Andrea aveva già dato prova di interessarsi delle persone che venivano alle predicazioni di Gesù, come leggiamo nel miracolo della prima moltiplicazione dei pani e dei pesci: fu lui infatti ad indicare che, in mezzo alla fola, c’era “un ragazzo che ha cinque pani d’orzo e due piccoli pesci, ma cos’è questo per tanta gente?” (Giovanni 6.9). In proposito e aprendo una piccola parentesi, è degno di nota come Papa Francesco Bergoglio ha inquadramento l’episodio quando, urtando non poco la suscettibilità dei tradizionalisti, disse che i pani e i pesci non si moltiplicarono, «ma semplicemente non finirono, come non finì la farina e l’olio della vedova. Quando uno dice “moltiplicare” può confondersi e credere che faccia una magia. No, semplicemente è la grandezza di Dio e dell’amore che ha messo nel nostro cuore che, se vogliamo, quello che possediamo non termina”.
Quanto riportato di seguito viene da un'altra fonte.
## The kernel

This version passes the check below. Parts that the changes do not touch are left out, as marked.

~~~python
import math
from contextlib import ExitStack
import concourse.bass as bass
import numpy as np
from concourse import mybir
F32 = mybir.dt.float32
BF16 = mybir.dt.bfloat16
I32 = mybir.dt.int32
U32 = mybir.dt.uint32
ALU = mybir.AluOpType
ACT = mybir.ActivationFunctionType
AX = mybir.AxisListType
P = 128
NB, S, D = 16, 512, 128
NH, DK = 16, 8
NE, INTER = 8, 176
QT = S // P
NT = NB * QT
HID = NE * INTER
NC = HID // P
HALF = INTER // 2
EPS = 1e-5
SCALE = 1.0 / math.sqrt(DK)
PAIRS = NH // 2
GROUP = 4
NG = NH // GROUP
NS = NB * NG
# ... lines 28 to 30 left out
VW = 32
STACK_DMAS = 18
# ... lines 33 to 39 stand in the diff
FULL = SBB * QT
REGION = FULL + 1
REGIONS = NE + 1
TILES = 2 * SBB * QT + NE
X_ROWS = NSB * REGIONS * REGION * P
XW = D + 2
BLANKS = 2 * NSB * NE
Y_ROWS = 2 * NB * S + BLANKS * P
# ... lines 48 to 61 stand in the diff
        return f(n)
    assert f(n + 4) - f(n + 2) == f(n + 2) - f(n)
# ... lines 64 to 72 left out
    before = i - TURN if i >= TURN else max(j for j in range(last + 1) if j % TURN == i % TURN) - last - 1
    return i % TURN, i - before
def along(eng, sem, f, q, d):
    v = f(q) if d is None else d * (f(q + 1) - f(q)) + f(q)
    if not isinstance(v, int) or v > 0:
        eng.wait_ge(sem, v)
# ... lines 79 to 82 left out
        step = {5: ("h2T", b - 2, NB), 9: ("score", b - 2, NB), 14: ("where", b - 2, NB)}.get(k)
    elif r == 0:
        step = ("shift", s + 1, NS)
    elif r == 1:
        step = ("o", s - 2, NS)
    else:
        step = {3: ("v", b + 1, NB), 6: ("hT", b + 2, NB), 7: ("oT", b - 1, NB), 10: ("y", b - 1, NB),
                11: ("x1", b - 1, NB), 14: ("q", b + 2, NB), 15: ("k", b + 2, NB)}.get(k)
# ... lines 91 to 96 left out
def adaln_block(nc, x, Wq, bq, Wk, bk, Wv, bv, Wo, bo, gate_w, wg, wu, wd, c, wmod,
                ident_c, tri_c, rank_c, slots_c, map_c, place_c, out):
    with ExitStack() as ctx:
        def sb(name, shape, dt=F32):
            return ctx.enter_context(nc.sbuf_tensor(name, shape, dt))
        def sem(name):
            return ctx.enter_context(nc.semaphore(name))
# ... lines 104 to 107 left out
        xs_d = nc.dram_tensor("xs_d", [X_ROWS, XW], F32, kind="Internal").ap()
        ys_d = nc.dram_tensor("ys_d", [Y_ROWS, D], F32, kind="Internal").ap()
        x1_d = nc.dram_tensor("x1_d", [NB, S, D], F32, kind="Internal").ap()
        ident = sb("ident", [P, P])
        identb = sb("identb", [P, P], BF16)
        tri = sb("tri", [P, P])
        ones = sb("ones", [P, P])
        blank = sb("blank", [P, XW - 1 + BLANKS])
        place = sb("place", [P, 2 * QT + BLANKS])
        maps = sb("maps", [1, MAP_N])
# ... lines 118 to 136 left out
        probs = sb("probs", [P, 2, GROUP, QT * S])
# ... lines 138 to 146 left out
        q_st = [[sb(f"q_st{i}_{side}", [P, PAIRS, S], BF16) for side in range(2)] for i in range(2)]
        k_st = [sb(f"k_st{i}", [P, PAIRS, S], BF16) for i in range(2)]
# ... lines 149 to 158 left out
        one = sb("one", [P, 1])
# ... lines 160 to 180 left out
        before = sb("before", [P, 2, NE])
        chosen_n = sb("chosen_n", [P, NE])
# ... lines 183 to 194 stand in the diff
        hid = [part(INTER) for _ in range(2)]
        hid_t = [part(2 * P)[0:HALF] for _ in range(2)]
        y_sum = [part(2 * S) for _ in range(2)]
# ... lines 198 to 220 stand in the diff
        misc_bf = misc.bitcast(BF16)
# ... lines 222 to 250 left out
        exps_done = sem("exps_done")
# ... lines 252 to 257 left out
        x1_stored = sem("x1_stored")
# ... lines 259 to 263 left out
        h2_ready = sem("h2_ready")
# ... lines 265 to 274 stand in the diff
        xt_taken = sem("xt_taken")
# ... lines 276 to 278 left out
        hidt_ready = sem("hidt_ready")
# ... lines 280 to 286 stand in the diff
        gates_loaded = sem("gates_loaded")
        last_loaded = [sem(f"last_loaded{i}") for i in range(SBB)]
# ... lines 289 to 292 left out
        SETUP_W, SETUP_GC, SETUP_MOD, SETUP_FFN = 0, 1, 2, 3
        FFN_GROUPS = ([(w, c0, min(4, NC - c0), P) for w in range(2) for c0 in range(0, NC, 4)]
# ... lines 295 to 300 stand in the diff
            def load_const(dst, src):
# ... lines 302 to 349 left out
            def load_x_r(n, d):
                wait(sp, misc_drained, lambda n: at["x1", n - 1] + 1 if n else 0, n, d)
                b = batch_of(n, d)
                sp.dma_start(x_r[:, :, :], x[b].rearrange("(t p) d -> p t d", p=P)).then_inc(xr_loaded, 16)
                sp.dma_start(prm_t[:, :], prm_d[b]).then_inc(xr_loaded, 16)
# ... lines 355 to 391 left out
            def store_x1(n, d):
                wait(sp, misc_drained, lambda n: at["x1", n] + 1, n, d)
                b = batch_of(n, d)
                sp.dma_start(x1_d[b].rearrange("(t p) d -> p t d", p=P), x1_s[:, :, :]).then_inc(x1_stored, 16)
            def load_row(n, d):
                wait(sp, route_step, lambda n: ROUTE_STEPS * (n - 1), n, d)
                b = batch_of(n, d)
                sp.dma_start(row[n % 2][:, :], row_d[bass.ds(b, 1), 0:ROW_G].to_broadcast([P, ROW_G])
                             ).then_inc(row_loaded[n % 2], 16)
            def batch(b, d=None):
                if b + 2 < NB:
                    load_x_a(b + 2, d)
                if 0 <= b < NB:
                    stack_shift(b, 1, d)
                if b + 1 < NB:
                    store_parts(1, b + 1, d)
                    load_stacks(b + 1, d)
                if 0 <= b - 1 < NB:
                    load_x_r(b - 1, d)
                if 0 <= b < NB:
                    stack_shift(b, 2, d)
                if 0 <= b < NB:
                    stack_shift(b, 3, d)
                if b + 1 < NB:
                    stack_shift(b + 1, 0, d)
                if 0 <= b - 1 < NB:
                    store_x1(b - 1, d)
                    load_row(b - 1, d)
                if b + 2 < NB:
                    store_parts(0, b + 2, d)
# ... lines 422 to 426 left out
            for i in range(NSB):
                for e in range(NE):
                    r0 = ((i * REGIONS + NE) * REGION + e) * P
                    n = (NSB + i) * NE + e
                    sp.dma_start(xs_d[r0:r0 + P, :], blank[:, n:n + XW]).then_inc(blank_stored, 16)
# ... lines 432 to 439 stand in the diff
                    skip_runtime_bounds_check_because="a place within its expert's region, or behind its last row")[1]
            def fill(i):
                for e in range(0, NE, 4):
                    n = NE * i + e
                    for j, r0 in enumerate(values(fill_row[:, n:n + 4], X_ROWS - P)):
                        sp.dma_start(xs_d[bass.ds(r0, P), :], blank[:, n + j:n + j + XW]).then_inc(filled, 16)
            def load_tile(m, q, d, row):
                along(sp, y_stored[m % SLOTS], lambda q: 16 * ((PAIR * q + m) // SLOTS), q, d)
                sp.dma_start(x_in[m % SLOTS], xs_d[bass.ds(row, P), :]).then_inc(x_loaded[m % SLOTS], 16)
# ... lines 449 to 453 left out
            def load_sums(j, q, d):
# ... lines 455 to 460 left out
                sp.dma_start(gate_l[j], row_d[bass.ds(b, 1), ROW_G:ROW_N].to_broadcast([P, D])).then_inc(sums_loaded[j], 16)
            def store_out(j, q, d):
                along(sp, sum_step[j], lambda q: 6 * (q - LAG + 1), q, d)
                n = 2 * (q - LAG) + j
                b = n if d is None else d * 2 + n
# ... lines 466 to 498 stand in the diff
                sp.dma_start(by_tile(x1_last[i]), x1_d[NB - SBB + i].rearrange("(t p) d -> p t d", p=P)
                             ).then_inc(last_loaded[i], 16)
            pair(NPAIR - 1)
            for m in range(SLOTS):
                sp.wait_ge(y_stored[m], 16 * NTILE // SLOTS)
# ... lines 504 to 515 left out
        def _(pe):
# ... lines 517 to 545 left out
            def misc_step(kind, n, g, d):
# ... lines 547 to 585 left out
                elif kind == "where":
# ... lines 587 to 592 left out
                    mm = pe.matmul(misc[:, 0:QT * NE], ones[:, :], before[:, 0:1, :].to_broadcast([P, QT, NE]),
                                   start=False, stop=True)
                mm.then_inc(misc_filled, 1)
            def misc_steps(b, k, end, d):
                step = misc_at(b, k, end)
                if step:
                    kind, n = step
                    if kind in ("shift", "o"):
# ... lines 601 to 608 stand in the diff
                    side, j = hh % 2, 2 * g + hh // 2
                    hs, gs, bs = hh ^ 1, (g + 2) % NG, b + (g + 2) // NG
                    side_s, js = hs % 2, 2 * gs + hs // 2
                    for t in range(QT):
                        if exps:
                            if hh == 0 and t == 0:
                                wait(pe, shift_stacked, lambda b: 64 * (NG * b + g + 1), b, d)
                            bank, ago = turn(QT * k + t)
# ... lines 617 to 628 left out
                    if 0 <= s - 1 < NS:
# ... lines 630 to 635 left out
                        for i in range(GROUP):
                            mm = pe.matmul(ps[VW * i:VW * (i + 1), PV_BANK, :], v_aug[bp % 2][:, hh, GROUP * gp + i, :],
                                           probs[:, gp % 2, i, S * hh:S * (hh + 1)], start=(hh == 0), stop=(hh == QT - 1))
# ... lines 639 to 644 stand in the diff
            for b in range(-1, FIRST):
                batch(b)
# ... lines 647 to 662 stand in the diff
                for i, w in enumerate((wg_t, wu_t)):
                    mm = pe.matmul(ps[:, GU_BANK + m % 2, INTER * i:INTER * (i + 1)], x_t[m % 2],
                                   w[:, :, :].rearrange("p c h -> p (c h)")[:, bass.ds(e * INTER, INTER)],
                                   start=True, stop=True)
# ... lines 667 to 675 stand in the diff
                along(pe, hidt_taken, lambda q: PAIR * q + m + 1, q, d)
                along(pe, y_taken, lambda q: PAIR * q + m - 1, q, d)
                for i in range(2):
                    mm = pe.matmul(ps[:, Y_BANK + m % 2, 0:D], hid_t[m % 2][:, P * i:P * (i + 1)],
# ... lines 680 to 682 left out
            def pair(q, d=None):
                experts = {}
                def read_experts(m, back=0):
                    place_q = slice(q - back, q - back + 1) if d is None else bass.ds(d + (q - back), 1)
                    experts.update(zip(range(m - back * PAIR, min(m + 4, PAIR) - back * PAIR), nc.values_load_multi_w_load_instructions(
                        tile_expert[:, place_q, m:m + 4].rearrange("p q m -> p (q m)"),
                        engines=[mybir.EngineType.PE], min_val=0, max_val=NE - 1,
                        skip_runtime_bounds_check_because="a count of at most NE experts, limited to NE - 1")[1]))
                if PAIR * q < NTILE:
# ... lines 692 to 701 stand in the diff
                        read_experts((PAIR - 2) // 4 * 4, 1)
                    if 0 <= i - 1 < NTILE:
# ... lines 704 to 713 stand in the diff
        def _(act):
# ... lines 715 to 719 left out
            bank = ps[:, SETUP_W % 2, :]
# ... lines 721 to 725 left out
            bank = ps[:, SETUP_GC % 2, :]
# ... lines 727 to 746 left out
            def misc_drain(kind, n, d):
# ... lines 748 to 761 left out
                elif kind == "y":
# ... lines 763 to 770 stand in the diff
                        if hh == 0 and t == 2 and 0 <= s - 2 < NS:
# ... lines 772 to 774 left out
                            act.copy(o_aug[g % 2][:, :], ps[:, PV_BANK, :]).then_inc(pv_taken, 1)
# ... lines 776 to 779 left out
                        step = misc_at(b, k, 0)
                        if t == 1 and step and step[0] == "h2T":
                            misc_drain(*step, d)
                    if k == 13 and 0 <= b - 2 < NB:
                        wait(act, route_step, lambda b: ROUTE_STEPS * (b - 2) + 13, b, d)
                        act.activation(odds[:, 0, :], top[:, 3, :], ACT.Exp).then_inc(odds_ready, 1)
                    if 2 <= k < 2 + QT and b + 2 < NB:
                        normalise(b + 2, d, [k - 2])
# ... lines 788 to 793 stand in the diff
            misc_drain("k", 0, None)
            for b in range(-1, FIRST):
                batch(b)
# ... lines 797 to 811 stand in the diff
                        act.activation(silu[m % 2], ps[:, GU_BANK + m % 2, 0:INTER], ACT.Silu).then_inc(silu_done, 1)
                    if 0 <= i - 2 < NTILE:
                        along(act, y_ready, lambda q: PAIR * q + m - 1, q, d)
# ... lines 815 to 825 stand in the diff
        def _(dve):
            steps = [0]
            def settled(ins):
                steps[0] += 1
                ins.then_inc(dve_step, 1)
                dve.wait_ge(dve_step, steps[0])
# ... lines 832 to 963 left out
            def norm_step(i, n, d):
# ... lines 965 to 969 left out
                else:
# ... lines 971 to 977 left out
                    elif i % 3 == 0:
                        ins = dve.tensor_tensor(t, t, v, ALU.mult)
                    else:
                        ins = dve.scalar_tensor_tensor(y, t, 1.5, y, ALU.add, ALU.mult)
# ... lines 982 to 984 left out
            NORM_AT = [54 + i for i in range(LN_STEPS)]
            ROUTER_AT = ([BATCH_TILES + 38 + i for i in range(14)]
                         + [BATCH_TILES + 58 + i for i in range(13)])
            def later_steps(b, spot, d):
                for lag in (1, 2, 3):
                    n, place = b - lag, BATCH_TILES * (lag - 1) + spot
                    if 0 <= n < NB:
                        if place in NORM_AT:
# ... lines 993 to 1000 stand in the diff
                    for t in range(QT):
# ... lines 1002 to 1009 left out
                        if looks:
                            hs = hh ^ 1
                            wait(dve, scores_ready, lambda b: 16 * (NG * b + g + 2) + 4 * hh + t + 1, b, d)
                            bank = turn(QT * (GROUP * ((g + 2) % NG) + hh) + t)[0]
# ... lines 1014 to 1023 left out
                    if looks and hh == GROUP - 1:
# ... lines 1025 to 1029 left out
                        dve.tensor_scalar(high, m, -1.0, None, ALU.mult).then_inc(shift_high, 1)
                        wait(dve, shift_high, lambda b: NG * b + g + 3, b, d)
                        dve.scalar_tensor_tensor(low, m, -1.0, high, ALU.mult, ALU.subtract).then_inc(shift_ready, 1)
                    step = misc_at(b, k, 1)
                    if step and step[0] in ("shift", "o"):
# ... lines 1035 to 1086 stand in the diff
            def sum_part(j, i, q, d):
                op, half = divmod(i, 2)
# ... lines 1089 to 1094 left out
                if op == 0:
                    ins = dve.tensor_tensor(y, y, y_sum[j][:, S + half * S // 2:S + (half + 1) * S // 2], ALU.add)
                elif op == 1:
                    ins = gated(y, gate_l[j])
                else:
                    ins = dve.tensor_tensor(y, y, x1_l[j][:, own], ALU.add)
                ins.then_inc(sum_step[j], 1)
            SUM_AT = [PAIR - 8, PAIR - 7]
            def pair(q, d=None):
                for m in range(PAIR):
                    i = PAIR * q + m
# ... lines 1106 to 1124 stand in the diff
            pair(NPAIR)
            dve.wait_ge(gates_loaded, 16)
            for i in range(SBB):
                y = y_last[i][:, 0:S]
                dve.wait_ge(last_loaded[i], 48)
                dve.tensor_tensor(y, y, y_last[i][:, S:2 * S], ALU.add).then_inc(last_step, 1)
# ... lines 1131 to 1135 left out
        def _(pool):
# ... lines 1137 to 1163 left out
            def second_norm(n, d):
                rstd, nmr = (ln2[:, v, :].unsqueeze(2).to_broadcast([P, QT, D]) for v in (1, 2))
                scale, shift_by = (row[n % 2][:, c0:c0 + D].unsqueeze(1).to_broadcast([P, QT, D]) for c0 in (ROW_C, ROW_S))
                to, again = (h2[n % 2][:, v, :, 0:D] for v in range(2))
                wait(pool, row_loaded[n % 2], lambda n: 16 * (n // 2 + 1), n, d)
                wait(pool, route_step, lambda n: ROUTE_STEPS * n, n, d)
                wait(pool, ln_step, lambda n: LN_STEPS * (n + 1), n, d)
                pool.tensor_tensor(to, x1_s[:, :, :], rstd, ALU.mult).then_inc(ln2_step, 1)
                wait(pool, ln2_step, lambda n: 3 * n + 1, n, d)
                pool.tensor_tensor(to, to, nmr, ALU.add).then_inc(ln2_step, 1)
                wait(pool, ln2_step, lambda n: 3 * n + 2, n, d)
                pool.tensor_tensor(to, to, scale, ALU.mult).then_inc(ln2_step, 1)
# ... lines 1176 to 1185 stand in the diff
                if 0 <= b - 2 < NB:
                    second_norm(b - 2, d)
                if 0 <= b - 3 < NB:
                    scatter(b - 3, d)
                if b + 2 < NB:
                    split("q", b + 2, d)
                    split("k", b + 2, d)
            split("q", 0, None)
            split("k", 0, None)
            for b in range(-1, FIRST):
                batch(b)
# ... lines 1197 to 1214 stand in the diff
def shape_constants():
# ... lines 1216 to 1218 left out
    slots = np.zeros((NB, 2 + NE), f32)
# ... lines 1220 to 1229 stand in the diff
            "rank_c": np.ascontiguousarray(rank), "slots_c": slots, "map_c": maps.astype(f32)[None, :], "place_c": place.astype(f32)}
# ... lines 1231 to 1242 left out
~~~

In effetti a parlare di moltiplicazione sono coloro che si sono adoperati per scrivere i brevi titoli che precedono gli episodi dei Vangeli e non i diretti Autori e scrivere di “moltiplicazione dei pani” risulta più immediato che non “i pani che non finirono”; il paragone con la farina e l’olio della vedova, poi, appare quanto mai pertinente perché abbiamo due casi, tra loro simili, il primo dei quali ricordato in 1 Re 17.14-16: si tratta di un miracolo che operò il profeta Elia alla vedova di Sarepta: “«La farina della giara non si esaurirà e l’orcio dell’olio non diminuirà fino al giorno in cui il Signore manderà la pioggia sulla faccia della terra». Quella andò e fece come aveva detto Elia; poi mangiarono lei, lui e la casa di lei per diversi giorni. La farina della giara non venne meno e l’orcio dell’olio non diminuì, secondo la parola che il Signore aveva pronunciato per mezzo di Elia”.In 2 Re 4.1-38, ve ne fu un altro, operato invece da Eliseo, in cui fu un vasetto d’olio a riempire tutti i vasi che la vedova fu in grado di farsi prestare dai vicini.
Vero è che nel miracolo dei pani e dei pesci è scritto che ne avanzarono dodici ceste, ma furono appunto di avanzi, non pani o pesci interi; è scritto che “Raccolsero dodici ceste piene di pezzi di pane e di resti di pesci. Or coloro che avevano mangiato di quei pani erano cinquemila uomini” (Marco 6.43,44). Del resto ricordiamo il miracolo delle nozze di Cana, in cui mutò la sostanza e non cambiò il numero degli otri. Il gesto creativo di Dio non può essere limitato, iscritto nei confini delle possibilità umane.
Andrea viene citato un’ultima volta nel libro degli Atti in cui abbiamo il quarto elenco degli apostoli ed è, come negli altri tranne che in Marco, citato al secondo posto. Leggiamo che, dopo l’ascensione, tutti erano soliti riunirsi in una casa, in una stanza al piano superiore di essa: “Tutti questi erano perseveranti e concordi nella preghiera, insieme ad alcune donne e a Maria, la madre di Gesù, e ai fratelli di lui” (Atti 1.12-14).
Notizie successive non ce ne sono state trasmesse nel Nuovo Testamento, ma Eusebio di Cesarea, vissuto tra il 265 e il 340, considerato il primo ad occuparsi di storia della Chiesa, scrive che fu attivo in Asia Minore, lungo il Mar Nero, il Volga e a Kiev. Si tratta di un autore, Eusebio, i cui studi non sono accettati all’unanimità così come il suo racconto della morte di questo apostolo, tramite crocifissione a forma di “X” ancora oggi nota come “Croce di S. Andrea”.